ENTRIES SHOWN Block Start
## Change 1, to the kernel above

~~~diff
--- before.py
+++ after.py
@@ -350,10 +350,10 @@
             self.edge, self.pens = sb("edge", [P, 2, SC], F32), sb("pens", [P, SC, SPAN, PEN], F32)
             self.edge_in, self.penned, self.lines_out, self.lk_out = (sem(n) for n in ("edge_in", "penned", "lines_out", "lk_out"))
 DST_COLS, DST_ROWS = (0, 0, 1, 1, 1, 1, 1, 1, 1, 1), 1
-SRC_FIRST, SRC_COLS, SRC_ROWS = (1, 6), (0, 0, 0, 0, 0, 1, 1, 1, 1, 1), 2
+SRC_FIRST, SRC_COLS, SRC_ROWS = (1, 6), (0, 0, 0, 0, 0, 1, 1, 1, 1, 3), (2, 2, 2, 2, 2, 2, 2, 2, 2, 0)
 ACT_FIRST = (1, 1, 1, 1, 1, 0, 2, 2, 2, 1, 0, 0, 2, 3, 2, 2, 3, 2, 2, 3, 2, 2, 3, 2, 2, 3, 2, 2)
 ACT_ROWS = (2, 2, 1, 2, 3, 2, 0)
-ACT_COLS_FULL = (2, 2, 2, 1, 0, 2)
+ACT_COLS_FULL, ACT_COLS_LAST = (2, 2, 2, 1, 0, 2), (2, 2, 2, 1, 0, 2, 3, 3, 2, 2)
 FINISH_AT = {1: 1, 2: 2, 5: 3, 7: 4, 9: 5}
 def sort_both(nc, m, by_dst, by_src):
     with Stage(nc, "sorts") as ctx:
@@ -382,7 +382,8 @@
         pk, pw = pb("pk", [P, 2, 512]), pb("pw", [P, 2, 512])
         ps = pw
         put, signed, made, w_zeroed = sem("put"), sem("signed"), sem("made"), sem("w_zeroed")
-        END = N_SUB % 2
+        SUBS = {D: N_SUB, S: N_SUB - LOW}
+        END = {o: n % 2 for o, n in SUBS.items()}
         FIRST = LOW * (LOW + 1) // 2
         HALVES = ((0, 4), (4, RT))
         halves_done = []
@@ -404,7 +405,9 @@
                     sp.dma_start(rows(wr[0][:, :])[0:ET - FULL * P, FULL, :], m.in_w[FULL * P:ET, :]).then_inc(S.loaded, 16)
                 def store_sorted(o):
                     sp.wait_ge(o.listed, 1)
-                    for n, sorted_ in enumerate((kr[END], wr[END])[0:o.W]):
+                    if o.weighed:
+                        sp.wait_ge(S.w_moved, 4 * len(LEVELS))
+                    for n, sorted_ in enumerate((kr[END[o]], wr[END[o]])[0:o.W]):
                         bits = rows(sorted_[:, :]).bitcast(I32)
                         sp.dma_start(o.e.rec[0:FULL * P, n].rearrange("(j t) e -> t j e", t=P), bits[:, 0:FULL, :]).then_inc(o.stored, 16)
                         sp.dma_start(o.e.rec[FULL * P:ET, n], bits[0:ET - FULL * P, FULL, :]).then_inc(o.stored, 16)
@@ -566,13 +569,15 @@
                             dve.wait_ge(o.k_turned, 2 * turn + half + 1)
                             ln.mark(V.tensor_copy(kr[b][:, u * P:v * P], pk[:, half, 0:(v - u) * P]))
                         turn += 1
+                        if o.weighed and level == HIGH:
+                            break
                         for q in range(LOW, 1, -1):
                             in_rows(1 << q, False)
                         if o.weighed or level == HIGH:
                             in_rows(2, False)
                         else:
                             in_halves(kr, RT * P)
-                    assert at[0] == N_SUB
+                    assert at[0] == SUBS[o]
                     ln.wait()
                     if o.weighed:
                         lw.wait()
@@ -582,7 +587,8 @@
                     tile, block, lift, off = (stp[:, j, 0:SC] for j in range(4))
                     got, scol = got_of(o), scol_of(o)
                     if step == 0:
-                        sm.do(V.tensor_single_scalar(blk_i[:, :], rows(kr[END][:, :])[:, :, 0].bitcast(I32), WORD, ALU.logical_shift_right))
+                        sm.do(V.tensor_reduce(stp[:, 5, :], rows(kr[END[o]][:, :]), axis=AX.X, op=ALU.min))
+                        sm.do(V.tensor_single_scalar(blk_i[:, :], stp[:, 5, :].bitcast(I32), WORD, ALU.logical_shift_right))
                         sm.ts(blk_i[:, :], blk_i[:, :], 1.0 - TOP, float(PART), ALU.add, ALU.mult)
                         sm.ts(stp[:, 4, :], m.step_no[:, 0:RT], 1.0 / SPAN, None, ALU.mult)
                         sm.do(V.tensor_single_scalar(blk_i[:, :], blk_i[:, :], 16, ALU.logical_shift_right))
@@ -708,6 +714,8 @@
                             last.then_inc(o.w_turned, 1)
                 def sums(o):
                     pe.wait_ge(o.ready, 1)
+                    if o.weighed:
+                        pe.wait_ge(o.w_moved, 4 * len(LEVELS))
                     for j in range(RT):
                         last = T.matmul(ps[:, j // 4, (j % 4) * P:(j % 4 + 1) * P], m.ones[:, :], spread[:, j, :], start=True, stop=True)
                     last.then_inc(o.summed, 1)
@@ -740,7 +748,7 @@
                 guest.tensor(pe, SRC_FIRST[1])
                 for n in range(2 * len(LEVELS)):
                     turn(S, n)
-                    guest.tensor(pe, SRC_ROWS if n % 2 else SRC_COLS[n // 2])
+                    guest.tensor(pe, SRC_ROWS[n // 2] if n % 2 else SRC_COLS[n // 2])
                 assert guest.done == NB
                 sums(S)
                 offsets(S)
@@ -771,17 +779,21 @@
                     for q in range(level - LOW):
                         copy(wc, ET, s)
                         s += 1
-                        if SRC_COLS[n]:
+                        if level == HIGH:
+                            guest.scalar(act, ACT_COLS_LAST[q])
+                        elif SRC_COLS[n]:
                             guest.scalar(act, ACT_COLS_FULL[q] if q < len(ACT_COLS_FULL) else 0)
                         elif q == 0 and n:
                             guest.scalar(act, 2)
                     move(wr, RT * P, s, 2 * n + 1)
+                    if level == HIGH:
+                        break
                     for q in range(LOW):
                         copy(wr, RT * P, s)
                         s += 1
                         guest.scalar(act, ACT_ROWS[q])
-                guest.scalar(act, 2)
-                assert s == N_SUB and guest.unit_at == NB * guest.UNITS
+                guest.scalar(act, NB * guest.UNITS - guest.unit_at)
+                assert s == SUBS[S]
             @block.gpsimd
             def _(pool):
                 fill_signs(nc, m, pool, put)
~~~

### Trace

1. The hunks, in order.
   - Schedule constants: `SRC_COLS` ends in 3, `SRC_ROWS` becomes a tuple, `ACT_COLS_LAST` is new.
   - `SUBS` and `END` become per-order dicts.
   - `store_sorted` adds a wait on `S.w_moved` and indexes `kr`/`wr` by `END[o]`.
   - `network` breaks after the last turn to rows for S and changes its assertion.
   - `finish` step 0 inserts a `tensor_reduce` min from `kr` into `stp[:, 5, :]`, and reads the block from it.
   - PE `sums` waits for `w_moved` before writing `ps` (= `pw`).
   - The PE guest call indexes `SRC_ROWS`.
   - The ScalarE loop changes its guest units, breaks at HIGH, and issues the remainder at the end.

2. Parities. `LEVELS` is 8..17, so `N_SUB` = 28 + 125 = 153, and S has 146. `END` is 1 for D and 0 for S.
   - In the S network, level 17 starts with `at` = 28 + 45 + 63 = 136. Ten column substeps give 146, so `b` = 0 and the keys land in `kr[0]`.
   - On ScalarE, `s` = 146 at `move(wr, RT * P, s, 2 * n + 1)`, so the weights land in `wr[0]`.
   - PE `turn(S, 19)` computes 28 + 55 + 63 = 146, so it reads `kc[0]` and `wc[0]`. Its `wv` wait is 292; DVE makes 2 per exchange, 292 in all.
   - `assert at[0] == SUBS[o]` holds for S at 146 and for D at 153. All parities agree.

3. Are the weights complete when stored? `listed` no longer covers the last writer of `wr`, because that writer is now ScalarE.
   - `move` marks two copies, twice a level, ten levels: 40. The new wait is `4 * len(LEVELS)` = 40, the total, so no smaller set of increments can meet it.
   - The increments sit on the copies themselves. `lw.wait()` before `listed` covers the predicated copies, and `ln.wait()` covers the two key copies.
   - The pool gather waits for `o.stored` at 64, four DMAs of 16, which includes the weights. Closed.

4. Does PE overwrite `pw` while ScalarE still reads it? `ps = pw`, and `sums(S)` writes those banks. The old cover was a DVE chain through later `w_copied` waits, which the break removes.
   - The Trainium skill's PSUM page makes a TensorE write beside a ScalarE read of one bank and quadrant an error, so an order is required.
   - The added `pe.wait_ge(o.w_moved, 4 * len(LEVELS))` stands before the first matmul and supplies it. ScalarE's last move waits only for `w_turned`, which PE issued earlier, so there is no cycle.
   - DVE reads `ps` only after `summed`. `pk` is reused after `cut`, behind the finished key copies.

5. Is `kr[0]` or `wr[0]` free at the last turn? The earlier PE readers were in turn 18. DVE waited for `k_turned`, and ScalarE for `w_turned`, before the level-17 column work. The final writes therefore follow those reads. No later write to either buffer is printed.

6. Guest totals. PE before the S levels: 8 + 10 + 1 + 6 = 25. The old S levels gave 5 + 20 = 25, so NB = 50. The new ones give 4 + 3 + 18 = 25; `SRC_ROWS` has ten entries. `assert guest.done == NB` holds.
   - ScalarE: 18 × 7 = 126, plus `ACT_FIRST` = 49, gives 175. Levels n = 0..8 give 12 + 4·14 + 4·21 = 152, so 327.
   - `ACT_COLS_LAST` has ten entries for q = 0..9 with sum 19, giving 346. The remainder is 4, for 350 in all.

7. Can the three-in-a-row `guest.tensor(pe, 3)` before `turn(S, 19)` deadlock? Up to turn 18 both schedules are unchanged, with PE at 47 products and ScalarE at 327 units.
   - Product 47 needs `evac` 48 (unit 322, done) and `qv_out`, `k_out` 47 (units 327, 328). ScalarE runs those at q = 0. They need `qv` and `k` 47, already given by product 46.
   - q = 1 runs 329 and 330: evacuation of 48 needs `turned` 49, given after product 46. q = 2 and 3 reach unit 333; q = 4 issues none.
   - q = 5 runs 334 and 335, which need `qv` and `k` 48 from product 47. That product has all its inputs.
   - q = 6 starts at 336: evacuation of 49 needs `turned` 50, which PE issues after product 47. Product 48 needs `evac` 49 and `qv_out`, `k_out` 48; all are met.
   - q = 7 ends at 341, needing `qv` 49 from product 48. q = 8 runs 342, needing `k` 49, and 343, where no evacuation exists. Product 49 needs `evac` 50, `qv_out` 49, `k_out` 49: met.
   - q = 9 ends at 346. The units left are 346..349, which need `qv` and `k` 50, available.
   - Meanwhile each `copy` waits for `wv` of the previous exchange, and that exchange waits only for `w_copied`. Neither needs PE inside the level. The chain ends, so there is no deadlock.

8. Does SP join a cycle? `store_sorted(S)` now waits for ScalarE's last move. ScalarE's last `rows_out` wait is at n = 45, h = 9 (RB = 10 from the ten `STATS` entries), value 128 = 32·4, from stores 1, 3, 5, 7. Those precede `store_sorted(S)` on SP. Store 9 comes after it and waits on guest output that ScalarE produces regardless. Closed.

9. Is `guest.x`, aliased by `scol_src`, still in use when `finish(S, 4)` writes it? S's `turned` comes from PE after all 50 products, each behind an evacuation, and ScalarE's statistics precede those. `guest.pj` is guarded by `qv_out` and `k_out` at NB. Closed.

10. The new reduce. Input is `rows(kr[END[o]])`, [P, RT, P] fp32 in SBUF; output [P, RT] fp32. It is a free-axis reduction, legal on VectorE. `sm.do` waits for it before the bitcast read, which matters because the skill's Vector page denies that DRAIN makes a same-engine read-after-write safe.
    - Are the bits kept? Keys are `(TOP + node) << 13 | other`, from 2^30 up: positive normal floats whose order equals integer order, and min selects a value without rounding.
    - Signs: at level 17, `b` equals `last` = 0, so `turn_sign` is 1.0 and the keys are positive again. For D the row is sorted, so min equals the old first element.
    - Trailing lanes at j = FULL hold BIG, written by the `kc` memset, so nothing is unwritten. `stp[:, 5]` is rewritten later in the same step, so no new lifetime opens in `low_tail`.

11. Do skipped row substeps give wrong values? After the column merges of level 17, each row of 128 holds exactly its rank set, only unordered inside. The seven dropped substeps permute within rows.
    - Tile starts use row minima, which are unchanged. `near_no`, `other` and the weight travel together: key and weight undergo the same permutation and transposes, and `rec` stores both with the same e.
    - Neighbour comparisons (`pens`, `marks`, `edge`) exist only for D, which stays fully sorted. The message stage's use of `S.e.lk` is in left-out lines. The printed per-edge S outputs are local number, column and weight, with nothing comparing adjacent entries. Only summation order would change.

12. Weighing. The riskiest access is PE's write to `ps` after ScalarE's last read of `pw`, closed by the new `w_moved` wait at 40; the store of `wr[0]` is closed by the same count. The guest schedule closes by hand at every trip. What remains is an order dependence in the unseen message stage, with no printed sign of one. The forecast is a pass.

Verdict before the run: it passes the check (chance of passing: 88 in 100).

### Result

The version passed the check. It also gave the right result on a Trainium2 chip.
ENTRIES SHOWN Block End
ACTIVITY >> Of the lines above, extract only those from the line with "-740,7 +748,7 @@" to the line with "elif q == 0", both included, exactly as written.

ANSWER TO THIS EXERCISE >>
@@ -740,7 +748,7 @@
                 guest.tensor(pe, SRC_FIRST[1])
                 for n in range(2 * len(LEVELS)):
                     turn(S, n)
-                    guest.tensor(pe, SRC_ROWS if n % 2 else SRC_COLS[n // 2])
+                    guest.tensor(pe, SRC_ROWS[n // 2] if n % 2 else SRC_COLS[n // 2])
                 assert guest.done == NB
                 sums(S)
                 offsets(S)
@@ -771,17 +779,21 @@
                     for q in range(level - LOW):
                         copy(wc, ET, s)
                         s += 1
-                        if SRC_COLS[n]:
+                        if level == HIGH:
+                            guest.scalar(act, ACT_COLS_LAST[q])
+                        elif SRC_COLS[n]:
                             guest.scalar(act, ACT_COLS_FULL[q] if q < len(ACT_COLS_FULL) else 0)
                         elif q == 0 and n:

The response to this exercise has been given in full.